И все же Мочульский не стремится к построению независимых философически–историософских образов в чешуе литературных отражений. Он — больше ученый и в этой роли педагог, хотя непрямо постоянно дает почувствовать личный вкус. Но решение научной задачи не препятствует ему быть пристрастным. По–писательски он следит за тем, как из конфликта между судьбой и творчеством рождается конкретная книга.

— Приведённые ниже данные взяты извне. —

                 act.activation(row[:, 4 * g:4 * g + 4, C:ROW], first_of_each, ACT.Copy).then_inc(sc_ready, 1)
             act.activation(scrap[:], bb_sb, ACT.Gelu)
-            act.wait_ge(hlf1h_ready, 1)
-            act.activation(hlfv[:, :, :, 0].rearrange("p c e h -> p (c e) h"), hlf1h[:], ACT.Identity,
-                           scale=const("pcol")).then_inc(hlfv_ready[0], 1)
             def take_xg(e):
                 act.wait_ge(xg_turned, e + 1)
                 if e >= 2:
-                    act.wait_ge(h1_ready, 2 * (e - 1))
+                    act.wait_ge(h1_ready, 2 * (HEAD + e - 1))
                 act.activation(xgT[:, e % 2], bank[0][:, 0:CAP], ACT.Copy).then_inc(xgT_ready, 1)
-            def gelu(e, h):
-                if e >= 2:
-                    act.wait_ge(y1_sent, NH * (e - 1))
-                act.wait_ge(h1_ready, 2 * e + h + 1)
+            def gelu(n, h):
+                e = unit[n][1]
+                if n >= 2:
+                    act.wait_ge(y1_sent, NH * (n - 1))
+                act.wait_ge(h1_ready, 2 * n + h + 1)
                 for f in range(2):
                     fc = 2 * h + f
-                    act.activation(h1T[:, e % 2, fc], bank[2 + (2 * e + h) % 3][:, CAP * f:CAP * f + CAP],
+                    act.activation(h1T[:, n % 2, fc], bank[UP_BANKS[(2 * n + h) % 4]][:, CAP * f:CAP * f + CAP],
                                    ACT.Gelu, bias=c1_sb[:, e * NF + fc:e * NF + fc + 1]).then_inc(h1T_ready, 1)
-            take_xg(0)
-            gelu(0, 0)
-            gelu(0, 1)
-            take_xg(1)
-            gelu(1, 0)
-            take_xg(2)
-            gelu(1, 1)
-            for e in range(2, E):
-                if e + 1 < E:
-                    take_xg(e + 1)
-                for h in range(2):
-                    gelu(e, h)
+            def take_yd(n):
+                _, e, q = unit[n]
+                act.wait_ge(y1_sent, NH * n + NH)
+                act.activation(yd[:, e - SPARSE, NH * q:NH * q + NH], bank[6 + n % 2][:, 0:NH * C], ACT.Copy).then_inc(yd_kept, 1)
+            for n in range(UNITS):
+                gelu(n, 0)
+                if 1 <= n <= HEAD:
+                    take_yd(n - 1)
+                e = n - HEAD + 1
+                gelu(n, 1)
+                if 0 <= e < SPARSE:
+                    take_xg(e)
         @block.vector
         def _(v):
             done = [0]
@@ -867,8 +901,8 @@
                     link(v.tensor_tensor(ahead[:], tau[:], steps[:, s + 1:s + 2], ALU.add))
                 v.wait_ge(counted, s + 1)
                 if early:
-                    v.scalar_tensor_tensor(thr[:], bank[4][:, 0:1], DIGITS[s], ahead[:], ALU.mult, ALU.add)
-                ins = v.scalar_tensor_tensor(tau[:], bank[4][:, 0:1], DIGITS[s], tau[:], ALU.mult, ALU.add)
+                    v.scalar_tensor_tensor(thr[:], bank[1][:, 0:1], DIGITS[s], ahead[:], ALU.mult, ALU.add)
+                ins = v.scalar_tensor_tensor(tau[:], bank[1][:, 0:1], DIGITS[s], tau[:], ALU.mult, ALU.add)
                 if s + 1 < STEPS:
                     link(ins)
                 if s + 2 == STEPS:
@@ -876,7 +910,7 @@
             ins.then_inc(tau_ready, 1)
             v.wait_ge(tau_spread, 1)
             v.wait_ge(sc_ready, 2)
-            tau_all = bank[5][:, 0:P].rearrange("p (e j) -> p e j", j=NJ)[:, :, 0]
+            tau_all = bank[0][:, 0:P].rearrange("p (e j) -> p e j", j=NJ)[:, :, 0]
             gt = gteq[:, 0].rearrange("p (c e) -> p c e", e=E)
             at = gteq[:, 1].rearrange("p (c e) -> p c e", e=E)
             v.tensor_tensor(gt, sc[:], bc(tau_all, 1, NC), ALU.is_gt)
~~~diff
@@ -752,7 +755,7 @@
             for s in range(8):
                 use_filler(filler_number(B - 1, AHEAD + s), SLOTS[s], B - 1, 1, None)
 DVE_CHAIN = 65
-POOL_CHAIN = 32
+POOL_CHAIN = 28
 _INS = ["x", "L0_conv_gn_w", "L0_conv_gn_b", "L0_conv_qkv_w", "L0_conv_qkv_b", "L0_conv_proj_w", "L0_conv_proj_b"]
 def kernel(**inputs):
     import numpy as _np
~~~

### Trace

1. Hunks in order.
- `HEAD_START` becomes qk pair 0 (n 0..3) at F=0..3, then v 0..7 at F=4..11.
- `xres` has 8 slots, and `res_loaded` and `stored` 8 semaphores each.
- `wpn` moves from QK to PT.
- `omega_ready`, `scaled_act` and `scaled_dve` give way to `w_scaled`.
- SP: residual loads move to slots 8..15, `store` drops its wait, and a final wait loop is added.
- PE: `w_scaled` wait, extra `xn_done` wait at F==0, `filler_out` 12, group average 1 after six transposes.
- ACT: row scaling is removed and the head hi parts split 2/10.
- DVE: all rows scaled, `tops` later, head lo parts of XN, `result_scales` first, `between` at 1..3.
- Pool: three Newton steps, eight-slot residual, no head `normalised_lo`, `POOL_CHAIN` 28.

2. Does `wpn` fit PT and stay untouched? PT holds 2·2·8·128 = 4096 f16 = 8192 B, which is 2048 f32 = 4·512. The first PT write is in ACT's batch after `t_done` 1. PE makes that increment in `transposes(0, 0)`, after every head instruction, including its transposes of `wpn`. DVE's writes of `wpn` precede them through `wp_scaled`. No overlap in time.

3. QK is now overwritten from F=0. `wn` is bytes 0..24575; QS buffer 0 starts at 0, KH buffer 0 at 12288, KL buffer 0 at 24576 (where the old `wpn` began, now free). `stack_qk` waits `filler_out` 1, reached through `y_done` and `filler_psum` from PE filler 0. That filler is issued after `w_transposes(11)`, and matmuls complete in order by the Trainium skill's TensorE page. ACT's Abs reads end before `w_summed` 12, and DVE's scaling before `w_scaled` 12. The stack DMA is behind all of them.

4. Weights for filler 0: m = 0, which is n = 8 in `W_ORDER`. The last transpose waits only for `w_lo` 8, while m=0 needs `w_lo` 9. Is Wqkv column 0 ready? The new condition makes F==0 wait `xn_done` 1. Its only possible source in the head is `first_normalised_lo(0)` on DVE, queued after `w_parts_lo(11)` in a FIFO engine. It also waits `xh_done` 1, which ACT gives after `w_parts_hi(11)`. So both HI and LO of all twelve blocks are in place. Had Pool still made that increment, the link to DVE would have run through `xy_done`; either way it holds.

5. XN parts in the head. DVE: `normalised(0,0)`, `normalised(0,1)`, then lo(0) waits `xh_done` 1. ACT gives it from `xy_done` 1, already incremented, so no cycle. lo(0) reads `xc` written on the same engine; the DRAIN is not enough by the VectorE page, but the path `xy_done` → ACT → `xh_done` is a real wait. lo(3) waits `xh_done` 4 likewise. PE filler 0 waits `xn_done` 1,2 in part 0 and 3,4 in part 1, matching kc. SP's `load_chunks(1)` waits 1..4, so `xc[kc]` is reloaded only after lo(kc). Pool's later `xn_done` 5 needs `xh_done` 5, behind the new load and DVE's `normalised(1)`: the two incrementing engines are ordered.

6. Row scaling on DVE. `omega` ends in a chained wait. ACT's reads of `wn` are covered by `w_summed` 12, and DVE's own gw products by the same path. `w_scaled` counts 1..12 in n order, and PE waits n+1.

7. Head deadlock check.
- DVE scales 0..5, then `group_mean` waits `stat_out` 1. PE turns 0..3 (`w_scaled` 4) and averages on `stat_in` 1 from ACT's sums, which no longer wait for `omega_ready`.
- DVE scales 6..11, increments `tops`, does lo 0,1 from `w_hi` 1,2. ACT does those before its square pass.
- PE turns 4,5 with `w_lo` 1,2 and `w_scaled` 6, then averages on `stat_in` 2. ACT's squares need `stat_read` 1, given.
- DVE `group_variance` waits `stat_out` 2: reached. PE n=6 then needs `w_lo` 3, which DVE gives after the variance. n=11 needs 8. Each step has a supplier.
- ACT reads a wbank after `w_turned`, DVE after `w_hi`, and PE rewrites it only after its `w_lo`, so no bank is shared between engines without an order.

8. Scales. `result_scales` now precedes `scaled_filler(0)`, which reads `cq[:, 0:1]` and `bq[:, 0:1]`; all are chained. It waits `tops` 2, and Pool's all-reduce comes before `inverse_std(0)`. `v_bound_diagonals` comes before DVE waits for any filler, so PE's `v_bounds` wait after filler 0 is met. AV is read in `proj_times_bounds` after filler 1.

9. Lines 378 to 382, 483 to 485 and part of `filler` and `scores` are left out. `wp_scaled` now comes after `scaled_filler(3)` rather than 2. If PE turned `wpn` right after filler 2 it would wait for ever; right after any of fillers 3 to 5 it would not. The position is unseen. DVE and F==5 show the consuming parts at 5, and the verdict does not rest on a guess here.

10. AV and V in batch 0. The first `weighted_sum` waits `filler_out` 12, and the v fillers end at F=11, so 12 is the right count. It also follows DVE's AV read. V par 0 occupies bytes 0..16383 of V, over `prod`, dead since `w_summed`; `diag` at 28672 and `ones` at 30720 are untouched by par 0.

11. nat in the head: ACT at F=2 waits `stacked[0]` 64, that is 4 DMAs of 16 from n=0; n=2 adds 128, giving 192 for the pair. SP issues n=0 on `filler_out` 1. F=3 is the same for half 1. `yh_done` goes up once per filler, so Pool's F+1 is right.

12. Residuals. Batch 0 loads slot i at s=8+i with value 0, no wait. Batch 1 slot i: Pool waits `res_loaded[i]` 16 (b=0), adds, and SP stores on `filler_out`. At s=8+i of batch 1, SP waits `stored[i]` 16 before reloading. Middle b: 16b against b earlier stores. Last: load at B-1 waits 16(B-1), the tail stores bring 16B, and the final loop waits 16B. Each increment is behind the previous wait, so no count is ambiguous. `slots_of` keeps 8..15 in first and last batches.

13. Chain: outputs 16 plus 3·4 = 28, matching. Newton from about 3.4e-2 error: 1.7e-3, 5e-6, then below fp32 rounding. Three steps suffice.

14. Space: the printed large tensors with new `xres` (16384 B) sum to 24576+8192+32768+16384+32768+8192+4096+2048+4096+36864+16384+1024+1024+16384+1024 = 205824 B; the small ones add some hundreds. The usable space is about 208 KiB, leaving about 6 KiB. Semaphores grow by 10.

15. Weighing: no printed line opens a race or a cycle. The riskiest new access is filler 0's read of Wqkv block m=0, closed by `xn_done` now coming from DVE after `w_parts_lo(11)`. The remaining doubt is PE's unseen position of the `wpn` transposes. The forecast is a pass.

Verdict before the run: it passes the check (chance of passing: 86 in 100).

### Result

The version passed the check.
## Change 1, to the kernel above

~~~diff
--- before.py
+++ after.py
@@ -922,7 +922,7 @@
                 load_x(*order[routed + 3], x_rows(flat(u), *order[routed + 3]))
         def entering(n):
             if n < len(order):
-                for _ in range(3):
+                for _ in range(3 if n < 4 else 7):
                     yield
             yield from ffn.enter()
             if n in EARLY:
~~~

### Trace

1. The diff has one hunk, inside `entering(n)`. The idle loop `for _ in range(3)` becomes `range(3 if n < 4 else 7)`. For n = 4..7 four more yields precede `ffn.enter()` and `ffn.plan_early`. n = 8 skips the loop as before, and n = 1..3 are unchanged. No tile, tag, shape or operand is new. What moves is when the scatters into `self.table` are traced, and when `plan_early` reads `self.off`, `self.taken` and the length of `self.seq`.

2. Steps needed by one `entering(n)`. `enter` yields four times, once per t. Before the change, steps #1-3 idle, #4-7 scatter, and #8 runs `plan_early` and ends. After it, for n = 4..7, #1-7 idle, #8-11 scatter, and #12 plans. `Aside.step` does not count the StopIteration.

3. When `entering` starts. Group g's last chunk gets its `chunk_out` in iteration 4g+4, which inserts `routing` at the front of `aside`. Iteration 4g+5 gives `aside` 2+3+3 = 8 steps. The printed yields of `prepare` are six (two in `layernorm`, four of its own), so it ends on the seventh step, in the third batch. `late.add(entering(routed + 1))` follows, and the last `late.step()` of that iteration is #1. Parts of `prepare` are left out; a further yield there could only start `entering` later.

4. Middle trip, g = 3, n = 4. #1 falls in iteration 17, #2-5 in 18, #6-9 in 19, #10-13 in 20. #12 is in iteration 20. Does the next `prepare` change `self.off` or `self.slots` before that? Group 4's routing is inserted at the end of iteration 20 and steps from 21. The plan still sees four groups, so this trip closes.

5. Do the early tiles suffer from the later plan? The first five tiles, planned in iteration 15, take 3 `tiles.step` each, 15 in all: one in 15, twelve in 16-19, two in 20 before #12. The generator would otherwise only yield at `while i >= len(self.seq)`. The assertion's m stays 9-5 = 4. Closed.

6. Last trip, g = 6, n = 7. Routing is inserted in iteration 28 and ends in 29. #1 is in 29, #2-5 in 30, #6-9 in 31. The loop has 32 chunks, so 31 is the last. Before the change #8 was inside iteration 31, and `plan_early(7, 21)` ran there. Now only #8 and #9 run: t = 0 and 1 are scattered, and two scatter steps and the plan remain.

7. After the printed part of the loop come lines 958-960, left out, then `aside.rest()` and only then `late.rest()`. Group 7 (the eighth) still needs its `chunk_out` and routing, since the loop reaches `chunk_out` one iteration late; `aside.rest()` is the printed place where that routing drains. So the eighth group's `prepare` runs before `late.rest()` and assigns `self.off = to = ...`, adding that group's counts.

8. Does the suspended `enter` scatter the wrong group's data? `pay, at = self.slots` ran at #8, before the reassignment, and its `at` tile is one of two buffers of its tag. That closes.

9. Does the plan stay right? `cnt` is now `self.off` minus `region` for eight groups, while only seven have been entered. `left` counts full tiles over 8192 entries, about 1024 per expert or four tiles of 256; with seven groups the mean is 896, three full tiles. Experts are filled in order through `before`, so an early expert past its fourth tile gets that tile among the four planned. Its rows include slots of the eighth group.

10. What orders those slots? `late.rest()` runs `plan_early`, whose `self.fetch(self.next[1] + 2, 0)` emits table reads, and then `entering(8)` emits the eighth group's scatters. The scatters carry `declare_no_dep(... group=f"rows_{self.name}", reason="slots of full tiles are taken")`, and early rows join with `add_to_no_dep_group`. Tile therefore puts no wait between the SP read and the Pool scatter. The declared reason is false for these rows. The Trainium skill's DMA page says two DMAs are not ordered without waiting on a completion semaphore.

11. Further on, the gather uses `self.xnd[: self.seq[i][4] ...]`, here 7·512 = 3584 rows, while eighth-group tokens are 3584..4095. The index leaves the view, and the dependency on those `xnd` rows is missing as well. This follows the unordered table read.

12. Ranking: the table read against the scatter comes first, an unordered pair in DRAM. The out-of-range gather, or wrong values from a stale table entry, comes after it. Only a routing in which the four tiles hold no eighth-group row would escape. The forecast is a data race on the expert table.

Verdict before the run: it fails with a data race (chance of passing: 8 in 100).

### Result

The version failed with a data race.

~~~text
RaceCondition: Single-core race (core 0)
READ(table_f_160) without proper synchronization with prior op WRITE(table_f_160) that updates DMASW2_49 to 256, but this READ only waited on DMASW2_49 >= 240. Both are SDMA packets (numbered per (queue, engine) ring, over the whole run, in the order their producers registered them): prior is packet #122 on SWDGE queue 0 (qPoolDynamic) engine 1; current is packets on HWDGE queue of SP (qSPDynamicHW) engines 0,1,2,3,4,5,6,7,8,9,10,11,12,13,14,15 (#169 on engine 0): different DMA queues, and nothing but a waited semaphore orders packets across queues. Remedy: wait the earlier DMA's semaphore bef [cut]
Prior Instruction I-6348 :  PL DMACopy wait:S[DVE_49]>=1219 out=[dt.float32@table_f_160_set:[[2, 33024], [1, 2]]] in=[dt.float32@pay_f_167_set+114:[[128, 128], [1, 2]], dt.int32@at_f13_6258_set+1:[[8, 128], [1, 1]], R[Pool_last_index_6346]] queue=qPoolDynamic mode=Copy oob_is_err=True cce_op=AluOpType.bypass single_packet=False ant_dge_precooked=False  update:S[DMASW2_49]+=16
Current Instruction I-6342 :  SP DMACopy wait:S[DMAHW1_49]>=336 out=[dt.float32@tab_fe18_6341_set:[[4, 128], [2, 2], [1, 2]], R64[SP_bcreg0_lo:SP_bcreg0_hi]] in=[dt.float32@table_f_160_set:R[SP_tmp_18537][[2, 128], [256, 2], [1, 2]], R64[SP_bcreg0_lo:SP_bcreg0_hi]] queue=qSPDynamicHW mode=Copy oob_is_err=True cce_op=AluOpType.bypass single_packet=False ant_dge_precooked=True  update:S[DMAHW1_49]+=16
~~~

Мочульский нашел для себя полезное и в академизме сравнительного литературоведения, и в восприятии текста нарождавшимся у него на глазах формализма, и в захватывающих построениях религиозно–философской критики, и в импрессионистических эссе символистов. С кем-то его связывает увлечение Вл. Соловьевым, усиленное к тому же софиологией 1930–х гг. о. Сергия Булгакова, с кем-то — кропотливое чтение впервые публиковавшегося в период между двумя мировыми войнами литературного наследия, сопоставительный анализ мемуарных свидетельств. К чести Мочульского, все это не мешает ему говорить своим голосом, чуть–чуть лирически.
Разумеется, им не могло не учитываться напряжение философско–религиозных и политических споров, которые велись в эмигрантской среде и, как и некогда в России, сталкивали между собой новых–старых западников и славянофилов, эстетов и почвенников, радикалов и консерваторов. Еще трактовка Д. Мережковским и В. Брюсовым творчества Гоголя, громкий резонанс «Вех», а позже схватка между редакциями милюковских «Последних новостей» и «Возрождения» (издававшегося А. О. Гукасовым), ожесточенная полемика по поводу «карикатурного» изображения Чернышевского в «Даре» Набокова в разной мере показывали, что традиция, восходящая к знаменитому письму «неистового Виссариона» Гоголю, влиятельности не утратила, а религиозные искания творческой личности в ее восприятии являлись не чем иным, как проявлением обскурантизма.
«Духовный путь Гоголя» представляет собой сжатый психологический этюд, однако вопросы, затронутые в нем, касаются не только загадки метафизической судьбы великого писателя, но имеют и методологическое значение.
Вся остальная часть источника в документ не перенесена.